Laura appears in the doorway

Laura’s appearance in the doorway is a very effective moment. It seems that Laura has come to the house to intimidate Vicki and Dr Guthrie, to show that while he may have escaped her spell and they may have learned something about her methods, she can move so much more quickly than they can that they are after all helpless against her. Once that point has been made, there isn’t much reason for the episode to go on.

Diana Millay and John Lasell do what they can with the scene between Laura and Guthrie in the drawing room, which is a lot- Millay was superb at blitheness, John Lasell at conscientiousness, and those are the notes their characters strike throughout the exchange. But the lines don’t make any sense. Guthrie asks Laura if she isn’t surprised to see him up and around- why would she be? He knows that she was interrupted before her spell could be completed. He tells her what he does and doesn’t know about her supernatural powers. Why would he tip his hand that way? He tells her that once he has figured her out, he plans to reveal his knowledge to the world. So he is letting her know that he hasn’t revealed anything yet, and won’t reveal anything or recruit any allies if she can stop him before he gets all the answers. Guthrie has been represented as a shrewd operator up to this point- apparently the spell Laura started casting on him has knocked his IQ down by three or four standard deviations.

Another question that comes up when we see Laura confronting Vicki and Dr Guthrie in the foyer is why she doesn’t attack Vicki. It was Vicki, through her boyfriend Frank, who brought Guthrie to Collinwood. Flighty heiress Carolyn is temporarily in charge at Collinwood in the absence of her mother Liz, and Carolyn is dependent on Vicki for a hundred things. Carolyn is an opponent of Laura’s and would likely be immobilized if Vicki were out of action. Laura’s estranged husband, Roger, relies on Vicki to look after David, and would be even more eager than he already is to get rid of David if he had to take care of the boy himself. Laura’s sometime boyfriend, dashing action hero Burke Devlin, is the closest thing she has to an ally. Vicki has some influence over Burke, and has used it to bring him to question whether he ought to trust Laura. In every connection, Vicki is Laura’s chief adversary. Yet Laura has not attacked her directly, and the show has not explained why she hasn’t.

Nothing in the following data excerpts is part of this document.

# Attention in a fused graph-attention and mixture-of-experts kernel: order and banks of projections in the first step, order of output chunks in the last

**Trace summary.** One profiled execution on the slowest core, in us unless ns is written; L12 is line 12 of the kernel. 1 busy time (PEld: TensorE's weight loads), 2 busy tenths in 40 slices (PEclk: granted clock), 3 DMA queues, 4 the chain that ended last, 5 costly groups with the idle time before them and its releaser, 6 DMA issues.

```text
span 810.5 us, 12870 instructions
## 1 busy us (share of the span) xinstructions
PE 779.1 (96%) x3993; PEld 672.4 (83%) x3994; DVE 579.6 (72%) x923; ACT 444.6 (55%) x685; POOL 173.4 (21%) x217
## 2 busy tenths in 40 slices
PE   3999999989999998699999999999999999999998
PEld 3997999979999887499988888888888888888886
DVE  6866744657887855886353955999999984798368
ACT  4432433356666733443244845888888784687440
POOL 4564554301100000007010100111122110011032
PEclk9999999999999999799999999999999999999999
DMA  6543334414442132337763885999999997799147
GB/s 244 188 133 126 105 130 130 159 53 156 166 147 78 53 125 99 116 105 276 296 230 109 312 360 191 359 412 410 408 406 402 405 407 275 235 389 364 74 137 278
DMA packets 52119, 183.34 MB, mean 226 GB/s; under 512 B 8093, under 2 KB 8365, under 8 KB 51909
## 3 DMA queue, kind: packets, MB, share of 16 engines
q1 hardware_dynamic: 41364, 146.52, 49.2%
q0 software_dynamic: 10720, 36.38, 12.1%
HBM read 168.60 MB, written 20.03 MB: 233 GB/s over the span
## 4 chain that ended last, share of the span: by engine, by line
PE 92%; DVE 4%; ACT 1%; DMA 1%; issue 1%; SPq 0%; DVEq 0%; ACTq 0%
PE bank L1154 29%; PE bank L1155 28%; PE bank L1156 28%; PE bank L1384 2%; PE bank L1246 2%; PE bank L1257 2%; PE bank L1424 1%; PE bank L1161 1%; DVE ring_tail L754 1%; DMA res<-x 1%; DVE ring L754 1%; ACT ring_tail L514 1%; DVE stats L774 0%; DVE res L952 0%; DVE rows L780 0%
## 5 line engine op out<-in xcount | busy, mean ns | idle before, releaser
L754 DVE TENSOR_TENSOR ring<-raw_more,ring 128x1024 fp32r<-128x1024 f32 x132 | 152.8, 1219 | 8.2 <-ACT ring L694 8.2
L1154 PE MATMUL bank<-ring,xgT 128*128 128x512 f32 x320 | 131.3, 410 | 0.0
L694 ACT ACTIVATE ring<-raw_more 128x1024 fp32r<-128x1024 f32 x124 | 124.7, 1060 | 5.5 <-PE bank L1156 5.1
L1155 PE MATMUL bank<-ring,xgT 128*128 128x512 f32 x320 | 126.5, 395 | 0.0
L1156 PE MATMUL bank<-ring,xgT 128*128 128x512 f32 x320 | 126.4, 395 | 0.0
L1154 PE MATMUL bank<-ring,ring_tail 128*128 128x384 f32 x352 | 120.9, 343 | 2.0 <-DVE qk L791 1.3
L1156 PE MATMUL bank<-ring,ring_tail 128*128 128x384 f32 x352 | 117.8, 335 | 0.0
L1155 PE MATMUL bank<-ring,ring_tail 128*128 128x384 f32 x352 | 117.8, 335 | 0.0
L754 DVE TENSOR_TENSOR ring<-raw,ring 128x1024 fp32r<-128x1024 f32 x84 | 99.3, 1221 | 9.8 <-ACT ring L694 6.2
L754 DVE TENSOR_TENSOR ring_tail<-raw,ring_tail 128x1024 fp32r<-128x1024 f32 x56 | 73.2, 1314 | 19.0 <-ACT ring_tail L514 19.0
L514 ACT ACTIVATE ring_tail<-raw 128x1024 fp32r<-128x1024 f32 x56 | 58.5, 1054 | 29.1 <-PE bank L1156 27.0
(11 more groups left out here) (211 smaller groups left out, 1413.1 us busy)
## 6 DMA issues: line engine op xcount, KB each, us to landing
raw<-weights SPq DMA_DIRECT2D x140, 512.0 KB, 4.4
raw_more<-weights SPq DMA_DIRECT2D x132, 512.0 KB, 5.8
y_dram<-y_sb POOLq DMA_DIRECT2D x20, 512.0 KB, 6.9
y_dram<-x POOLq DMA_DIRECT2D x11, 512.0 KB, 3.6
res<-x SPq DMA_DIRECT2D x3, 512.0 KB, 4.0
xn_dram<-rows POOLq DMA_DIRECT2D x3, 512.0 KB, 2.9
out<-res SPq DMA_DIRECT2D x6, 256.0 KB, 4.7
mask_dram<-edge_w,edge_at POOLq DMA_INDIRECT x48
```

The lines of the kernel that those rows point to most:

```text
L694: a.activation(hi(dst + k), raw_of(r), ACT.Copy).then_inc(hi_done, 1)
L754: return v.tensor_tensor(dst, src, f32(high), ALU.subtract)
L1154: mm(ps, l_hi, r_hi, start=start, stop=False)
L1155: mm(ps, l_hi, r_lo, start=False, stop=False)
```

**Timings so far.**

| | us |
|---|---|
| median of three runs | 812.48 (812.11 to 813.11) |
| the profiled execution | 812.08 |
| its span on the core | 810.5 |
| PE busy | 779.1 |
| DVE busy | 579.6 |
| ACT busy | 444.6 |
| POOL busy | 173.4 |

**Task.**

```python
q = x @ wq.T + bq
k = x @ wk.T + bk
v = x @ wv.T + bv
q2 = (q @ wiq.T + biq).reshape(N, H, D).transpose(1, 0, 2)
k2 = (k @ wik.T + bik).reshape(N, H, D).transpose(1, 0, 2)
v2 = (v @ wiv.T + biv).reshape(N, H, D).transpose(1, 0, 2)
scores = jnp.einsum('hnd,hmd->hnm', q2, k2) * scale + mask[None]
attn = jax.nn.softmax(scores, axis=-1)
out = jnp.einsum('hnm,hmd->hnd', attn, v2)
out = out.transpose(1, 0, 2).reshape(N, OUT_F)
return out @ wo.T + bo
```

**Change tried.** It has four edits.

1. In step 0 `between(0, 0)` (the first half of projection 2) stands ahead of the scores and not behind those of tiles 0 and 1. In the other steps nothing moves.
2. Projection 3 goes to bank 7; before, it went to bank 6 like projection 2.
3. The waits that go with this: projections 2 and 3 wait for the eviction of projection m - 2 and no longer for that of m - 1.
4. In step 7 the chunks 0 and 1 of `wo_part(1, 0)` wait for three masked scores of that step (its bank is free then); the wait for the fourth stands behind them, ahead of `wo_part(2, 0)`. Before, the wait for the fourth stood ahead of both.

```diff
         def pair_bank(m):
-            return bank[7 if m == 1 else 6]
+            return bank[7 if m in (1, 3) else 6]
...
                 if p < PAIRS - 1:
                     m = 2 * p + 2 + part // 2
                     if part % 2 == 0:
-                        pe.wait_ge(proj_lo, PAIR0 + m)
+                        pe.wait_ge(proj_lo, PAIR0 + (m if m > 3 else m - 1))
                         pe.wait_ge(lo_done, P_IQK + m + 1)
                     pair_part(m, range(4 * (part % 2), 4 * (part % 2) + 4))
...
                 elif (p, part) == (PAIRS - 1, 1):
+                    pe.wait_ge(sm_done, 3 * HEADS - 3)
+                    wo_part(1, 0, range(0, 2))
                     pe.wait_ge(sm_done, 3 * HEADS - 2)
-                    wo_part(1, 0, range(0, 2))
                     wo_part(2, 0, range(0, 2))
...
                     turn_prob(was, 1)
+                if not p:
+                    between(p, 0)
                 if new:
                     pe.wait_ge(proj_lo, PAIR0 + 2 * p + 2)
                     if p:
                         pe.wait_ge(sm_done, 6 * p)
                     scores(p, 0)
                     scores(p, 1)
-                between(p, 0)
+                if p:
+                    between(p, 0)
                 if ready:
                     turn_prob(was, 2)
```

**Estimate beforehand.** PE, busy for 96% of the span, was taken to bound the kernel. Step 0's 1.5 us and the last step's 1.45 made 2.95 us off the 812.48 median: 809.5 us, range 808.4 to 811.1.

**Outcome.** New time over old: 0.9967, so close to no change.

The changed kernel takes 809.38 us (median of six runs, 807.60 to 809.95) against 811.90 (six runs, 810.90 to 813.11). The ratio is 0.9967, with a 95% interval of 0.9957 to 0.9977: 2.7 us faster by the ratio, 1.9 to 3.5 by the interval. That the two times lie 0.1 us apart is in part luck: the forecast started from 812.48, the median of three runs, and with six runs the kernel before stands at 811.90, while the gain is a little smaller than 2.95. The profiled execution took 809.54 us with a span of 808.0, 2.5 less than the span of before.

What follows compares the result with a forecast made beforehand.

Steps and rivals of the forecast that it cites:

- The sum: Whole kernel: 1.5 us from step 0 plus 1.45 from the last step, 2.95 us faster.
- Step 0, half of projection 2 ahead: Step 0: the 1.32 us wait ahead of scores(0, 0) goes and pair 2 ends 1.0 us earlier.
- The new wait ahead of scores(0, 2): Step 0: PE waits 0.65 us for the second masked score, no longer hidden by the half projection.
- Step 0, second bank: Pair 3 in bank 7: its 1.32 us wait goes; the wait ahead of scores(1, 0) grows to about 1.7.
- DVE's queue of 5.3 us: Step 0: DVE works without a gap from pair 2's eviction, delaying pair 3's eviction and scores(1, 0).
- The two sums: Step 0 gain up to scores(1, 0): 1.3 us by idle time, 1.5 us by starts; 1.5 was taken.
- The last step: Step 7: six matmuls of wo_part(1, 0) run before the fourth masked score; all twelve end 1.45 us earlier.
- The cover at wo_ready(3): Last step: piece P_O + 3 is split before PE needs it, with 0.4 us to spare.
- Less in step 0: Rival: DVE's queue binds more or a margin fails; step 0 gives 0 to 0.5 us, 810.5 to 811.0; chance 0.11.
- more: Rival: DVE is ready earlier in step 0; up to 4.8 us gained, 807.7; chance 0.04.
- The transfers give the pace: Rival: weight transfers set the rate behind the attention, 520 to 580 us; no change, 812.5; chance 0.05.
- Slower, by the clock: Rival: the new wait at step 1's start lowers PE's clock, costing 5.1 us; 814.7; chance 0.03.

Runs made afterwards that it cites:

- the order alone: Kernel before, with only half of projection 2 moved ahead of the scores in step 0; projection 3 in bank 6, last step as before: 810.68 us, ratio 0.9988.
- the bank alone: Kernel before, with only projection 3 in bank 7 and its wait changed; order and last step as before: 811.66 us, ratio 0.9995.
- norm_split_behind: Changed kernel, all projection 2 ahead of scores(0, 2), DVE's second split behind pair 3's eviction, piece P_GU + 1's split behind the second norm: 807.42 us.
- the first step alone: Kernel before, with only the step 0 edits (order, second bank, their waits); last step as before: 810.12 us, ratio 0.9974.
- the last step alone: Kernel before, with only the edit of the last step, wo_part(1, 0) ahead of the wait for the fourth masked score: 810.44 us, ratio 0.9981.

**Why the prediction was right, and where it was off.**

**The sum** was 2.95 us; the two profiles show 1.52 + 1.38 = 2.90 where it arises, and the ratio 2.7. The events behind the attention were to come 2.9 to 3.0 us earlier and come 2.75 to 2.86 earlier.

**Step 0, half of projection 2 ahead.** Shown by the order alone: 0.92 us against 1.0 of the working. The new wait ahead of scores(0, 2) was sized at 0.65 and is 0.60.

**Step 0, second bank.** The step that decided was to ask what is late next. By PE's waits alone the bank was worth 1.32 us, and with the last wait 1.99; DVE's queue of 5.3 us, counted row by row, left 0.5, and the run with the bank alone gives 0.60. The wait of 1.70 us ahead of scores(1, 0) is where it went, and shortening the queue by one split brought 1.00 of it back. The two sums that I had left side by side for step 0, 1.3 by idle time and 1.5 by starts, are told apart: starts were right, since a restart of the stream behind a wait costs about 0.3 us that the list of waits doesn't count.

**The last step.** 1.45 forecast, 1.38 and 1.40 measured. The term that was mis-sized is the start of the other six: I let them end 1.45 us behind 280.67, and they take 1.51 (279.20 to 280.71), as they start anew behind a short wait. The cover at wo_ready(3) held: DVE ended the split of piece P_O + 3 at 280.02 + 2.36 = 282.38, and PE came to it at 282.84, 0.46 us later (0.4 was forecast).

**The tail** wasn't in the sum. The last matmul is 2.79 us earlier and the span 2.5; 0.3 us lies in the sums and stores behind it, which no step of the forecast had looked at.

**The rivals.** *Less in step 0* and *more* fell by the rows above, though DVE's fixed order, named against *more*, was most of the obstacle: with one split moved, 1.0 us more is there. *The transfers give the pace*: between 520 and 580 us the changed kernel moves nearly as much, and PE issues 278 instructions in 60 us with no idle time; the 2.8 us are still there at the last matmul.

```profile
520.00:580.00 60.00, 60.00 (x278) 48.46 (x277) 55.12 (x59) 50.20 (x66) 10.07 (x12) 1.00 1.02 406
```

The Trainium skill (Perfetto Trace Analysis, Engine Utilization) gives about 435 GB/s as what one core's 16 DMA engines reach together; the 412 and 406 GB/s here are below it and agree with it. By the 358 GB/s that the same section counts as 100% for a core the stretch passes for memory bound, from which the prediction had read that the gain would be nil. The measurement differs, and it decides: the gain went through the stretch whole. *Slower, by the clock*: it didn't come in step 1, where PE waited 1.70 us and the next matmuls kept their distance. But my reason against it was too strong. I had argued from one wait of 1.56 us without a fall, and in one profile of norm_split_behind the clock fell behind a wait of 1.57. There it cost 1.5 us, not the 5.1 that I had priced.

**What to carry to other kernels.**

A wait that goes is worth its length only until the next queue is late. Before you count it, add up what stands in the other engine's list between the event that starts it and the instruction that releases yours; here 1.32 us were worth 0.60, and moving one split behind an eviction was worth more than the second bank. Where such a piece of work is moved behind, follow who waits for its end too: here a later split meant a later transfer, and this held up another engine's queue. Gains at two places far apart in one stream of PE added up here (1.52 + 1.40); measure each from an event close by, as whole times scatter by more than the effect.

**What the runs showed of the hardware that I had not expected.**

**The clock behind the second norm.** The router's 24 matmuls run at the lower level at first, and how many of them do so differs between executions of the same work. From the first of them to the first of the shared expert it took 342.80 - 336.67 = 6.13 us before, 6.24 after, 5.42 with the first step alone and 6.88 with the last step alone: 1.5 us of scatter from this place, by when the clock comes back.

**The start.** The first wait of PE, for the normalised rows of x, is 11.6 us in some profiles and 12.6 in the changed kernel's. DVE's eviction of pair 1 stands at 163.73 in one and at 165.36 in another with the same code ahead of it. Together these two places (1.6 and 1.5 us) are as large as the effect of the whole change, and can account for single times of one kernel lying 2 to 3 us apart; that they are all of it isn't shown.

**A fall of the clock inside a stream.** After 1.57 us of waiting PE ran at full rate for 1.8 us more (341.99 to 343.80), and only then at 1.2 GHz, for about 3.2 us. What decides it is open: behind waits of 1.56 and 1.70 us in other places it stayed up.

It isn’t like they don’t have time to develop a story point that would explain this. They have had as many as three episodes in a row (for example, #161, #162, and #163) which consisted entirely of conversations in which characters recapped conversations from previous episodes, conversations which themselves were nothing but recap of still earlier episodes. They could have dumped some of that recap and shown us some kind of event that would have explained why Vicki hasn’t yet been a target of Laura’s power.